Windows EC2 CPU hog
EC2 windows CPU hog induces CPU stress on the AWS Windows EC2 instances using Amazon SSM Run command. The SSM Run command is executed using SSM documentation that is built into the fault. This fault:
- Causes CPU chaos on the target AWS Windows EC2 instances using the given
EC2_INSTANCE_ID
environment variable for a specific duration.
Use cases
EC2 windows CPU hog:
- Simulates the situation of a lack of CPU for processes running on the instance, which degrades their performance.
- Simulates slow application traffic or exhaustion of the resources, leading to degradation in the performance of processes on the instance.
note
- Kubernetes >= 1.17 is required to execute this fault.
- The EC2 instance should be in a healthy state.
- SSM agent should be installed and running on the target EC2 instance.
- SSM IAM role should be attached to the target EC2 instance(s).
- Kubernetes secret should have the AWS Access Key ID and Secret Access Key credentials in the
CHAOS_NAMESPACE
. Below is a sample secret file:
apiVersion: v1
kind: Secret
metadata:
name: cloud-secret
type: Opaque
stringData:
cloud_config.yml: |-
# Add the cloud AWS credentials respectively
[default]
aws_access_key_id = XXXXXXXXXXXXXXXXXXX
aws_secret_access_key = XXXXXXXXXXXXXXXXXXXXXXXXXXXXXXXXXXXX
- If you change the secret key name (from
experiment.yml
), ensure that you update theAWS_SHARED_CREDENTIALS_FILE
environment variable in the chaos experiment with the new name.
Here is an example AWS policy to execute the fault.
{
"Version": "2012-10-17",
"Statement": [
{
"Effect": "Allow",
"Action": [
"ssm:GetDocument",
"ssm:DescribeDocument",
"ssm:GetParameter",
"ssm:GetParameters",
"ssm:SendCommand",
"ssm:CancelCommand",
"ssm:CreateDocument",
"ssm:DeleteDocument",
"ssm:GetCommandInvocation",
"ssm:UpdateInstanceInformation",
"ssm:DescribeInstanceInformation"
],
"Resource": "*"
},
{
"Effect": "Allow",
"Action": [
"ec2messages:AcknowledgeMessage",
"ec2messages:DeleteMessage",
"ec2messages:FailMessage",
"ec2messages:GetEndpoint",
"ec2messages:GetMessages",
"ec2messages:SendReply"
],
"Resource": "*"
},
{
"Effect": "Allow",
"Action": [
"ec2:DescribeInstanceStatus",
"ec2:DescribeInstances"
],
"Resource": [
"*"
]
}
]
}
- Refer to AWS Named Profile for chaos to use a different profile for AWS faults, and the superset permission/policy to execute all AWS faults.
Fault tunables
Mandatory fields
Variables | Description | Notes |
---|---|---|
EC2_INSTANCE_ID | ID(s) of the target EC2 instances. | For example: i-044d3cb4b03b8af1f . |
REGION | AWS region ID where the EC2 instance has been created. | For example: us-east-1 . |
Optional fields
Variables | Description | Notes |
---|---|---|
TOTAL_CHAOS_DURATION | Duration to insert chaos (in seconds). | Defaults to 30s. |
AWS_SHARED_CREDENTIALS_FILE | Path to the AWS secret credentials. | Defaults to /tmp/cloud_config.yml . |
CPU_CORE | Number of CPU cores to consume. | Defaults to 0 which means all available CPU cores would be consumed. |
SEQUENCE | Sequence of chaos execution for multiple instances. | Default value is parallel.

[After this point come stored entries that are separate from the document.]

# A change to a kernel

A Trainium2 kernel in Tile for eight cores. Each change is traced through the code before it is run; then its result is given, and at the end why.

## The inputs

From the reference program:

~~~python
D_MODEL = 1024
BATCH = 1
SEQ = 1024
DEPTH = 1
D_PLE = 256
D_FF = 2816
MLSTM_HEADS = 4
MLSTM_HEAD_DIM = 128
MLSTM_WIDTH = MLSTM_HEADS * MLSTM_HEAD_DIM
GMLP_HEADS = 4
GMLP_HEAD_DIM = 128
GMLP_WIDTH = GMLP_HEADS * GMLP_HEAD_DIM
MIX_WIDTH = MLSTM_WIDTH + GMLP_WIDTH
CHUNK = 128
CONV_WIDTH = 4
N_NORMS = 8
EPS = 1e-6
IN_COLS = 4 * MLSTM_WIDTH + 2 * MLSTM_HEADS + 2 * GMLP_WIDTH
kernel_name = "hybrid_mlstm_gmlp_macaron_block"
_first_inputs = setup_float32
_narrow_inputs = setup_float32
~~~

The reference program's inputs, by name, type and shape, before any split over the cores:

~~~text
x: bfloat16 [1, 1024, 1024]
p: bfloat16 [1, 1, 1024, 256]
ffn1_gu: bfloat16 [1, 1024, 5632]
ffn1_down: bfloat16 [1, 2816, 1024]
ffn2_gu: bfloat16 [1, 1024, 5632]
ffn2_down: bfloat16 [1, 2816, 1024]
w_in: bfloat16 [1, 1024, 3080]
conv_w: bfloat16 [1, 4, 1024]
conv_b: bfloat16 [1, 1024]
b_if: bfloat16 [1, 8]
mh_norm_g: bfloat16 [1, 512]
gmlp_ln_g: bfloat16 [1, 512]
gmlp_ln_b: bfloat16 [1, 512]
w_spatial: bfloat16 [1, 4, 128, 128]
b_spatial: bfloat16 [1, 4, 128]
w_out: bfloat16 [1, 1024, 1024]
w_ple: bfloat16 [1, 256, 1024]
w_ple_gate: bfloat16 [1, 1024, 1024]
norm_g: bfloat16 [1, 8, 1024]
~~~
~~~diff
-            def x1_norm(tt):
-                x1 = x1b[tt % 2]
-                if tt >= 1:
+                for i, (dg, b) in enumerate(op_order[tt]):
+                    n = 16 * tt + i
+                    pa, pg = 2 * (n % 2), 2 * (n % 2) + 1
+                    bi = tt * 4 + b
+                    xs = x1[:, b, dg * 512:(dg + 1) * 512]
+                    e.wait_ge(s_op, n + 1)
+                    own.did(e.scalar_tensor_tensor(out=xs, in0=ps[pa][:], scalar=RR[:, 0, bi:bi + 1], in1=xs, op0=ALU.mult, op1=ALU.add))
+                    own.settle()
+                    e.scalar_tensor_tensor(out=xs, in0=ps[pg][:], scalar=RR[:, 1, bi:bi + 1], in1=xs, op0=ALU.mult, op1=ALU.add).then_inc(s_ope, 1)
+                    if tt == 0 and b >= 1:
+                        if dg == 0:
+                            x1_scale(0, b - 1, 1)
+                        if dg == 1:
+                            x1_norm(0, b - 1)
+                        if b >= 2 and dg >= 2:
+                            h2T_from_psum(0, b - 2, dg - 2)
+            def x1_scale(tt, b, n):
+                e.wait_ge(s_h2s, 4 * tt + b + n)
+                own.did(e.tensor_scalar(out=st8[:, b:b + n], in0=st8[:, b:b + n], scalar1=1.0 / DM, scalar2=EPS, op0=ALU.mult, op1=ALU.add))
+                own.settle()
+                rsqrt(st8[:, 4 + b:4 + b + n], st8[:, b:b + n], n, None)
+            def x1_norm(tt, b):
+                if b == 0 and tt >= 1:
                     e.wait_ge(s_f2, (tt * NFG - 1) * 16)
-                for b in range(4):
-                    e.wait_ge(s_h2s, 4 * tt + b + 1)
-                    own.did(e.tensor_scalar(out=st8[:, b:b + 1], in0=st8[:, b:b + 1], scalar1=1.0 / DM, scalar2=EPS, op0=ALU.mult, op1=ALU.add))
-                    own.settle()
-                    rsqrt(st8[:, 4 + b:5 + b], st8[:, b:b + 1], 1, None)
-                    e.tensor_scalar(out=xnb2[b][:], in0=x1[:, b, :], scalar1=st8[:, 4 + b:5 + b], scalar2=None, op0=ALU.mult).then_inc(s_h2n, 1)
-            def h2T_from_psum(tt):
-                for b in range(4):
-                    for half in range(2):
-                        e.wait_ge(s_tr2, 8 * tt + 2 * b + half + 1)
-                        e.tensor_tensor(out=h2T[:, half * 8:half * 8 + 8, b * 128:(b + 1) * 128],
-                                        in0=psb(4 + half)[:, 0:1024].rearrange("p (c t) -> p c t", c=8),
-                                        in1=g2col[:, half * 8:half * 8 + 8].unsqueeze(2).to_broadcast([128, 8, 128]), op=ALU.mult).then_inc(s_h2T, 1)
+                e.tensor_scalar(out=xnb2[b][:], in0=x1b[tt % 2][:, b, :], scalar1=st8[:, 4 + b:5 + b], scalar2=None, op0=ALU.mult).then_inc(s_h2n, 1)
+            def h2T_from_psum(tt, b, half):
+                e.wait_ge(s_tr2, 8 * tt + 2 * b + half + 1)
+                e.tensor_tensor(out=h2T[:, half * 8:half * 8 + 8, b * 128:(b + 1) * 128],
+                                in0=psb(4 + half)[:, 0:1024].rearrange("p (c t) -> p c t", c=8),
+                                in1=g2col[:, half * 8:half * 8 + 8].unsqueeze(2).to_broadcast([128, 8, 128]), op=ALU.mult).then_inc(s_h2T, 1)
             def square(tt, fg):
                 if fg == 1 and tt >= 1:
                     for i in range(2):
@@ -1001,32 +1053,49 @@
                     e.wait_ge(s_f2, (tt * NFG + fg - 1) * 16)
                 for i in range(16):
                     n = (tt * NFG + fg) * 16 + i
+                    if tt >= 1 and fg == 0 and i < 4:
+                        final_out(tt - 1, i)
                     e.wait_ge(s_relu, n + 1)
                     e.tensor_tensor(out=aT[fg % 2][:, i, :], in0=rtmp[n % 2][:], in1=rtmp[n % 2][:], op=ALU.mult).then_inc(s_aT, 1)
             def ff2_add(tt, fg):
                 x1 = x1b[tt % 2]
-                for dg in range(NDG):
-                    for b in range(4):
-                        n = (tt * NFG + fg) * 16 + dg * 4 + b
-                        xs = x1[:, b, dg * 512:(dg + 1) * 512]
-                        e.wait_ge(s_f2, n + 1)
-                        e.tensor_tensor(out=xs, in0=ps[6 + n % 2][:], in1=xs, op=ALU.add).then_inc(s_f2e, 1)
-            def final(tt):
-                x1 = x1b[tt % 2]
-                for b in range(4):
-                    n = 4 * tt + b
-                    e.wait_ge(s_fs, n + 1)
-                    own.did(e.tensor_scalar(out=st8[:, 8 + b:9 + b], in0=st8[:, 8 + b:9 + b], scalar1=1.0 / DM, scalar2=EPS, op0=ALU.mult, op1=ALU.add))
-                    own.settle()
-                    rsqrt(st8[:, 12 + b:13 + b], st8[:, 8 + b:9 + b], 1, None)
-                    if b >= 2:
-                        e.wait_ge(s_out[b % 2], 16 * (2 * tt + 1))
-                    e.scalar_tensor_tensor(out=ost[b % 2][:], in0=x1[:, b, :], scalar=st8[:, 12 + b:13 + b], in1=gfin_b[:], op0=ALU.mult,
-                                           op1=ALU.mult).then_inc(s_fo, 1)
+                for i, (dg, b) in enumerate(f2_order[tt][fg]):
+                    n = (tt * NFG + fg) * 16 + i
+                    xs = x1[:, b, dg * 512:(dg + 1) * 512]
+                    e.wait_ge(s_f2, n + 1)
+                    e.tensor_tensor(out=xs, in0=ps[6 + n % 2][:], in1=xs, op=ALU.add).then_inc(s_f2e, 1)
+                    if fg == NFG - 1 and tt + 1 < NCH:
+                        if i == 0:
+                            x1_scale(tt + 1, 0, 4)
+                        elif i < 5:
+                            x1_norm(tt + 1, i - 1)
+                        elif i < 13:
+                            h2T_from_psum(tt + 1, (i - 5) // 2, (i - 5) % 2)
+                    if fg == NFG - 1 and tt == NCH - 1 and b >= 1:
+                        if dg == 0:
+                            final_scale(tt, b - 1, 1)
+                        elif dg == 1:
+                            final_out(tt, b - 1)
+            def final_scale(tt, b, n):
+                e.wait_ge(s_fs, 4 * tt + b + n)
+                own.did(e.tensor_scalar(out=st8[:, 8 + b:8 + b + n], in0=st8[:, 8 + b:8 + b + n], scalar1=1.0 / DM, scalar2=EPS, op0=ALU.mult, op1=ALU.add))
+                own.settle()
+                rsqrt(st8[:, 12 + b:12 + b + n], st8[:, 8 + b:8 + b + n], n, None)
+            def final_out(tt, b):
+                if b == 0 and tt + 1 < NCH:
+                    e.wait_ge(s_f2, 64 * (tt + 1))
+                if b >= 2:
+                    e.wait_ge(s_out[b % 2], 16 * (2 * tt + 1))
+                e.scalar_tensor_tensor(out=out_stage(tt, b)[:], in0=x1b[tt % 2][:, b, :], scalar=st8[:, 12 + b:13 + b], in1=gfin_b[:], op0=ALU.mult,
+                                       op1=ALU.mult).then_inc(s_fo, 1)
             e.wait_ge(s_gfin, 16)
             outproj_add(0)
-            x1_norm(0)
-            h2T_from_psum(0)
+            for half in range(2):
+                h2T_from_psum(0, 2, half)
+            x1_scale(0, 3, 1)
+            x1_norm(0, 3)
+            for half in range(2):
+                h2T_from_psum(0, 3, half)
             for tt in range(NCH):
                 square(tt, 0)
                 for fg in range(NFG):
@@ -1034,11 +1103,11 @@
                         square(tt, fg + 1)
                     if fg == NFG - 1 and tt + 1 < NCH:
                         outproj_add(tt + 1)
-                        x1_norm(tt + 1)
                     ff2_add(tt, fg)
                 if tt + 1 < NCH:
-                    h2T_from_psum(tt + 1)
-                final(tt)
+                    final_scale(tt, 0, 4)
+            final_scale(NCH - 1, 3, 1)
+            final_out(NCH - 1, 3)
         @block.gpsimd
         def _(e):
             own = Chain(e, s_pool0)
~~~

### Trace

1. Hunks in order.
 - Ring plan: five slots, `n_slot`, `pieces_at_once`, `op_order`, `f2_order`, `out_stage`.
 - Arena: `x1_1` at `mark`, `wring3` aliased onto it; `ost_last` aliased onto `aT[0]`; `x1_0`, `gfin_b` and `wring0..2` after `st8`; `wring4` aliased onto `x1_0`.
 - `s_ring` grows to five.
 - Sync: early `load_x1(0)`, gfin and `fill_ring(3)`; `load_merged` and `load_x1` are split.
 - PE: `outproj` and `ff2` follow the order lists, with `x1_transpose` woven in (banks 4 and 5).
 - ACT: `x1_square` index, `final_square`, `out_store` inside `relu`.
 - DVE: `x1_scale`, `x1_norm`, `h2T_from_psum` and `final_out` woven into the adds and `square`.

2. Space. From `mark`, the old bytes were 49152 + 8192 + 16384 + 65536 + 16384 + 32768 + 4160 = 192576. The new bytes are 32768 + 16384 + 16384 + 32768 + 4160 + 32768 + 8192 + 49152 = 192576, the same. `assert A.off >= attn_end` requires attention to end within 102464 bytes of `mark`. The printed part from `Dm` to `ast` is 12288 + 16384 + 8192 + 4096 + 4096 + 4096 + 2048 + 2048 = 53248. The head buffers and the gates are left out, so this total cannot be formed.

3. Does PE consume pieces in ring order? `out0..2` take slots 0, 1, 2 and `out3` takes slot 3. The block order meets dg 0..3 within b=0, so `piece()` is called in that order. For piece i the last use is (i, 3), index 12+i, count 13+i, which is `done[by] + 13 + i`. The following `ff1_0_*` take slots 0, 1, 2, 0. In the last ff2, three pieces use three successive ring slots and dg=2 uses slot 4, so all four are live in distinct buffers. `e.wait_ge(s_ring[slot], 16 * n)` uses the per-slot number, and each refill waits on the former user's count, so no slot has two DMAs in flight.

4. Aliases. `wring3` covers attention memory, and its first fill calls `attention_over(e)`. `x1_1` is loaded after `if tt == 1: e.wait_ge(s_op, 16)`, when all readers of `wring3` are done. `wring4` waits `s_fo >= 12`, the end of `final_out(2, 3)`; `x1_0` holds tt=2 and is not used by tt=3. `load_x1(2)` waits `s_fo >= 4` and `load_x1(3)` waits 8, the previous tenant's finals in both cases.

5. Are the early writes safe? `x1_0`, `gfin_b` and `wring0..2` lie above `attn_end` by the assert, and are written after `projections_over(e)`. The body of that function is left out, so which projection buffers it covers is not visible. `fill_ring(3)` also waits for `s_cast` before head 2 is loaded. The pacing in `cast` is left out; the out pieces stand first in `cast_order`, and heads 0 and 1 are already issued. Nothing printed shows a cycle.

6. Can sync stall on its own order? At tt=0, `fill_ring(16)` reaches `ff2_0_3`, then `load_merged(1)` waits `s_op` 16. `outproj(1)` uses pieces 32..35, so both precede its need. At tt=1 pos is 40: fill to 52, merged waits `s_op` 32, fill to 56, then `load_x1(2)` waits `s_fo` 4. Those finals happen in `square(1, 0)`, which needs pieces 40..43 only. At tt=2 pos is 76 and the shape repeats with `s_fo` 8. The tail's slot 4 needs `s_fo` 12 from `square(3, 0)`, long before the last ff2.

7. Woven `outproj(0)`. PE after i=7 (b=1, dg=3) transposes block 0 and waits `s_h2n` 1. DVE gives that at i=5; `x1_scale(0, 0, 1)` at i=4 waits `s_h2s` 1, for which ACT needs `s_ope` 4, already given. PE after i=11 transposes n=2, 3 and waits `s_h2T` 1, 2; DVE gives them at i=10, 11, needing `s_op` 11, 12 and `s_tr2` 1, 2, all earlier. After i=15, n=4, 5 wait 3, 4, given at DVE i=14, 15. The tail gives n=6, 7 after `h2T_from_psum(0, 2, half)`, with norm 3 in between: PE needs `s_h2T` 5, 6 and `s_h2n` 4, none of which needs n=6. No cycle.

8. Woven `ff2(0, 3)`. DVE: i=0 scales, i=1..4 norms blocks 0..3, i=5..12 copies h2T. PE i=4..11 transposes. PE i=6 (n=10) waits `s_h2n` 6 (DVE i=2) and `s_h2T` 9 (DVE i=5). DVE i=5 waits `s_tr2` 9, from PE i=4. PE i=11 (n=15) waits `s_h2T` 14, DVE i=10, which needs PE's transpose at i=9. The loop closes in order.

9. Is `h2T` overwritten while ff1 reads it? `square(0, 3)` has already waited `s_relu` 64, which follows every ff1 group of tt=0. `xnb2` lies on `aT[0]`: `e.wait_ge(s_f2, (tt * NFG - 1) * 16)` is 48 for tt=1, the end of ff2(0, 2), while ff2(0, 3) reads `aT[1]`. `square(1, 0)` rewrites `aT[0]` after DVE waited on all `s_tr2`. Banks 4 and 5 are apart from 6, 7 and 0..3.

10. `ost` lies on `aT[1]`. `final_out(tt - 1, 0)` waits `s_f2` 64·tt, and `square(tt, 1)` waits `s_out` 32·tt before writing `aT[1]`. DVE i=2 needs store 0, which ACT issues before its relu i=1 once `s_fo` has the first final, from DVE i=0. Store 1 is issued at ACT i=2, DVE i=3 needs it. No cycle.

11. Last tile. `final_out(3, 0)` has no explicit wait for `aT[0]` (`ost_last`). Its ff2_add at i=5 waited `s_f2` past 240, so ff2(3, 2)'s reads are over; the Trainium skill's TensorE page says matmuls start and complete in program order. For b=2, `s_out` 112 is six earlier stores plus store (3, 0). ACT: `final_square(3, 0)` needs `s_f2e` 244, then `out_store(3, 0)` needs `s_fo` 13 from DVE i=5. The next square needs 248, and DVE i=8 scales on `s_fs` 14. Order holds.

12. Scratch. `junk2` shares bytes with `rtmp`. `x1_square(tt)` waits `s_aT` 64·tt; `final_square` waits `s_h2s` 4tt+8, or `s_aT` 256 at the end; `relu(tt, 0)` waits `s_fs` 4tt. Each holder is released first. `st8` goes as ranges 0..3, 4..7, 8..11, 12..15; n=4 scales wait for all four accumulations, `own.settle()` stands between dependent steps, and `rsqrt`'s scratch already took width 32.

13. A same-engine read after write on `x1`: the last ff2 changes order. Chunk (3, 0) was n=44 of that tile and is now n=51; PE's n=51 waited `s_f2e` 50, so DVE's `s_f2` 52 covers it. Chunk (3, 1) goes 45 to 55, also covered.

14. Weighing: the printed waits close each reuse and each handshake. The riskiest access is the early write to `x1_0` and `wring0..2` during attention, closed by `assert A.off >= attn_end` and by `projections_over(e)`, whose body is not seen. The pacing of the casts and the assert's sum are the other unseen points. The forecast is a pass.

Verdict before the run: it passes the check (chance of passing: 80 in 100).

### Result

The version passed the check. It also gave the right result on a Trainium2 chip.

Supports serial and parallel. |
RAMP_TIME | Period to wait before and after injecting chaos (in seconds). | For example, 30s. |
CPU core
It specifies the number of CPU cores to be utilized on the EC2 instance. Tune it by using the CPU_CORE
environment variable. All available CPU cores can be consumed by setting this variable to 0
.
Use the following example to tune the CPU core:
# CPU cores to utilize
apiVersion: litmuschaos.io/v1alpha1
kind: ChaosEngine
metadata:
name: engine-nginx
spec:
engineState: "active"
chaosServiceAccount: litmus-admin
experiments:
- name: windows-ec2-cpu-hog
spec:
components:
env:
- name: CPU_CORE
VALUE: '2'
# ID of the EC2 instance
- name: EC2_INSTANCE_ID
value: 'instance-1'
# region for the EC2 instance
- name: REGION
value: 'us-east-1'
Multiple EC2 instances
It specifies multiple EC2 instances as comma-separated IDs that are targeted in one chaos run. Tune it by using the EC2_INSTANCE_ID
environment variable.
Use the following example to tune multiple EC2 instances:
# mutilple instance targets
apiVersion: litmuschaos.io/v1alpha1
kind: ChaosEngine
metadata:
name: engine-nginx
spec:
engineState: "active"
chaosServiceAccount: litmus-admin
experiments:
- name: windows-ec2-cpu-hog
spec:
components:
env:
# ids of the EC2 instances
- name: EC2_INSTANCE_ID
value: 'instance-1,instance-2,instance-3'
# region for the EC2 instance
- name: REGION
value: 'us-east-1'